# [EXTRACTED ENTRIES]
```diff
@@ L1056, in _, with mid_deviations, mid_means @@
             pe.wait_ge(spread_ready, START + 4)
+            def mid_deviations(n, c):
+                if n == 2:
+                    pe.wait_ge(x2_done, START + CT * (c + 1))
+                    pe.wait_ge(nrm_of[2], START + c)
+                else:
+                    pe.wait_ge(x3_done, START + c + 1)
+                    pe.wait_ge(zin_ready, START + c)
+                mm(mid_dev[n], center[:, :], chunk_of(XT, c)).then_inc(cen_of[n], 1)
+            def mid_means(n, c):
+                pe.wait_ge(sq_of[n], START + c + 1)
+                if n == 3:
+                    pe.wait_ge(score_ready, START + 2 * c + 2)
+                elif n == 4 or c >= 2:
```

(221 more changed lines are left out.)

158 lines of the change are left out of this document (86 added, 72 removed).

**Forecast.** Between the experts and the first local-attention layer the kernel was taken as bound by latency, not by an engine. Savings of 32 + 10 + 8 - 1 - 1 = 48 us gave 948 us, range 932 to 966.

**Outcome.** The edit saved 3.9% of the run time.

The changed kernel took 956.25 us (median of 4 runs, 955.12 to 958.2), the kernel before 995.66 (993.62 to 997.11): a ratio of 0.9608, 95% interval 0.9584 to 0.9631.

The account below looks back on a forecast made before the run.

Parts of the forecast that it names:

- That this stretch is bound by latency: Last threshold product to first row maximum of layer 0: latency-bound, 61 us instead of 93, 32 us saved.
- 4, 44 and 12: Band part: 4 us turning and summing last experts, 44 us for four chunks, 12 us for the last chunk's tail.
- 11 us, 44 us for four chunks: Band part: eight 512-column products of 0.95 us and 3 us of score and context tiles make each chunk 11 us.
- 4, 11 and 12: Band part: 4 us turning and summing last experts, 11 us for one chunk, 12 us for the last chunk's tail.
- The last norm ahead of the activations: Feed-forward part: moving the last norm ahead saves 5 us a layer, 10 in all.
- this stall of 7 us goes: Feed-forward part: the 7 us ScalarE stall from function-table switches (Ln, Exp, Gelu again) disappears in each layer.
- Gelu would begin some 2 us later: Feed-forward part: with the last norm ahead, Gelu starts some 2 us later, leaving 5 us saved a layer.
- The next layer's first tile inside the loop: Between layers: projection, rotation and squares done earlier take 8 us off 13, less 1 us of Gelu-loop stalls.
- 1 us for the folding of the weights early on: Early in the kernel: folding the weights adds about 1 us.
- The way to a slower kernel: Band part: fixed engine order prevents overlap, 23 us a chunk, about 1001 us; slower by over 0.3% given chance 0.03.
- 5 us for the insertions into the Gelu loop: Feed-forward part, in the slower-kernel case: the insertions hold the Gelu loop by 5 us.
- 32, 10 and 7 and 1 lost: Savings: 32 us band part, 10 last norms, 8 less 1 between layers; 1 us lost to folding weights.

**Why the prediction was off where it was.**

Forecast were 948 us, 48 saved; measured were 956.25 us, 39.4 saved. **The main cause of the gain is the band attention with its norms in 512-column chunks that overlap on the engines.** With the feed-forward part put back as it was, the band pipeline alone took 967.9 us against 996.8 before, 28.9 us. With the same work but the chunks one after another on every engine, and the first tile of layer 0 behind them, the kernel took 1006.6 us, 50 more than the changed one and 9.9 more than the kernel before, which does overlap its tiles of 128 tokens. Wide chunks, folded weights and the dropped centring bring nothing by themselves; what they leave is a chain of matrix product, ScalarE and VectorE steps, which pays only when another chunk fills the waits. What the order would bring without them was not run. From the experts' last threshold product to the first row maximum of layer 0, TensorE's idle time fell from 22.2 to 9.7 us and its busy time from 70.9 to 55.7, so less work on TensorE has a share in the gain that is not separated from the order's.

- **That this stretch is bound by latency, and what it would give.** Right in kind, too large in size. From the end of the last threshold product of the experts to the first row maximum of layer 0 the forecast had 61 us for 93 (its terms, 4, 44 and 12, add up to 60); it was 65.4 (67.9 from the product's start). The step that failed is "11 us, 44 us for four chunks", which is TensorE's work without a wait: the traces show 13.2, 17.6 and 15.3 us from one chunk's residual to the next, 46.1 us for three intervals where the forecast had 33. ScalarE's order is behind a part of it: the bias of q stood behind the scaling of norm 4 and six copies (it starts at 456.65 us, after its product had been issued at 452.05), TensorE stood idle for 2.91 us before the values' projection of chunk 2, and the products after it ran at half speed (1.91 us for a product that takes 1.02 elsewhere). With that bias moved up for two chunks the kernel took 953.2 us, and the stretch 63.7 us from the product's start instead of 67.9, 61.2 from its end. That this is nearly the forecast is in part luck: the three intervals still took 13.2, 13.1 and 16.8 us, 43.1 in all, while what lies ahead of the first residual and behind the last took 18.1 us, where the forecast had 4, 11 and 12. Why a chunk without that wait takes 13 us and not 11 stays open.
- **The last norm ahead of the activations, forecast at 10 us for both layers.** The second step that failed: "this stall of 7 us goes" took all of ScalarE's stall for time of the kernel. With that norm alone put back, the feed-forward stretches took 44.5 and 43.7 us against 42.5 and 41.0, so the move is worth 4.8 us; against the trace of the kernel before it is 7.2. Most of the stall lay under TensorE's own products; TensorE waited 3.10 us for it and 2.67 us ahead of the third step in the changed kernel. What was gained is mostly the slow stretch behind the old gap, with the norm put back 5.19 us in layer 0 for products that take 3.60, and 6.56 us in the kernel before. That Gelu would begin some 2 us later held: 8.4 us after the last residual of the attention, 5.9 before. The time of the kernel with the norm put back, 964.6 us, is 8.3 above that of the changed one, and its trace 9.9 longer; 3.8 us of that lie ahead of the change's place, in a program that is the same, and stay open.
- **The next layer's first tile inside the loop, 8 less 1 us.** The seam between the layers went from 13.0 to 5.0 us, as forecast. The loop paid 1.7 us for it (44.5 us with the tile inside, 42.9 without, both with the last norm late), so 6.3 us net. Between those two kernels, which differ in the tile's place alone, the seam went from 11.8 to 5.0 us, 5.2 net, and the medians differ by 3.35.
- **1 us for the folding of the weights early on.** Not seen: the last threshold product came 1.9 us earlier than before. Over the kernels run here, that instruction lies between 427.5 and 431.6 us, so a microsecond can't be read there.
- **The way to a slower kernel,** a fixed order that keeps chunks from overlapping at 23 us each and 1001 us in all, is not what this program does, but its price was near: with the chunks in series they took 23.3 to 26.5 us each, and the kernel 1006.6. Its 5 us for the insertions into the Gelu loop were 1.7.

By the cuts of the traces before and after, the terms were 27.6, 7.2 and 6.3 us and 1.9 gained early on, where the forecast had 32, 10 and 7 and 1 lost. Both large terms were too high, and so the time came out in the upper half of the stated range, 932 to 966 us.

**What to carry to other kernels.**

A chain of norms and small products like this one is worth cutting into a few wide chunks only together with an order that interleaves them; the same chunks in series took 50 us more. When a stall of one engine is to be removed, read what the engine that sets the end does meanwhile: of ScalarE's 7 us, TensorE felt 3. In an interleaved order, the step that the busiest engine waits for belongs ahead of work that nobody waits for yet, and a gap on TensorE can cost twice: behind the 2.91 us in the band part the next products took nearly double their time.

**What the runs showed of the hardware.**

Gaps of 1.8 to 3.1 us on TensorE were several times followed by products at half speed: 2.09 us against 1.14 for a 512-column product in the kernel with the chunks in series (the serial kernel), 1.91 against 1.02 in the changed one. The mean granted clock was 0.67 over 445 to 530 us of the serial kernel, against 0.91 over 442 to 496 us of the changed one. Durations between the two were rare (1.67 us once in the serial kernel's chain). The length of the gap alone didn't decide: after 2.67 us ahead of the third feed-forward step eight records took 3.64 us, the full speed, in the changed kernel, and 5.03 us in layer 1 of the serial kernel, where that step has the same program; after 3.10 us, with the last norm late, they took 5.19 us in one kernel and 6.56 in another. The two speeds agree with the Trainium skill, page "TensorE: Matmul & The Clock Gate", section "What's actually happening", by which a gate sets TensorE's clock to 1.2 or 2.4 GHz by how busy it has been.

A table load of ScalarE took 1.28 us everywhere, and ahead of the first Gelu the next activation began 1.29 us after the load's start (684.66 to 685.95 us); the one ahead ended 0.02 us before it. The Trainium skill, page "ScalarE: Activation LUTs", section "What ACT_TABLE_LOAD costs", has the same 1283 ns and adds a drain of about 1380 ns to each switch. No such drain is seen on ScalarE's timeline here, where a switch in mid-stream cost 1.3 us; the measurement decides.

# [YOUR INSTRUCTIONS]
For this exercise, please output exactly the lines above starting at the line with "- 4, 11 and" and ending at the line with "where it was.**", ends included.

# [TASK SOLUTION]
- 4, 11 and 12: Band part: 4 us turning and summing last experts, 11 us for one chunk, 12 us for the last chunk's tail.
- The last norm ahead of the activations: Feed-forward part: moving the last norm ahead saves 5 us a layer, 10 in all.
- this stall of 7 us goes: Feed-forward part: the 7 us ScalarE stall from function-table switches (Ln, Exp, Gelu again) disappears in each layer.
- Gelu would begin some 2 us later: Feed-forward part: with the last norm ahead, Gelu starts some 2 us later, leaving 5 us saved a layer.
- The next layer's first tile inside the loop: Between layers: projection, rotation and squares done earlier take 8 us off 13, less 1 us of Gelu-loop stalls.
- 1 us for the folding of the weights early on: Early in the kernel: folding the weights adds about 1 us.
- The way to a slower kernel: Band part: fixed engine order prevents overlap, 23 us a chunk, about 1001 us; slower by over 0.3% given chance 0.03.
- 5 us for the insertions into the Gelu loop: Feed-forward part, in the slower-kernel case: the insertions hold the Gelu loop by 5 us.
- 32, 10 and 7 and 1 lost: Savings: 32 us band part, 10 last norms, 8 less 1 between layers; 1 us lost to folding weights.

**Why the prediction was off where it was.**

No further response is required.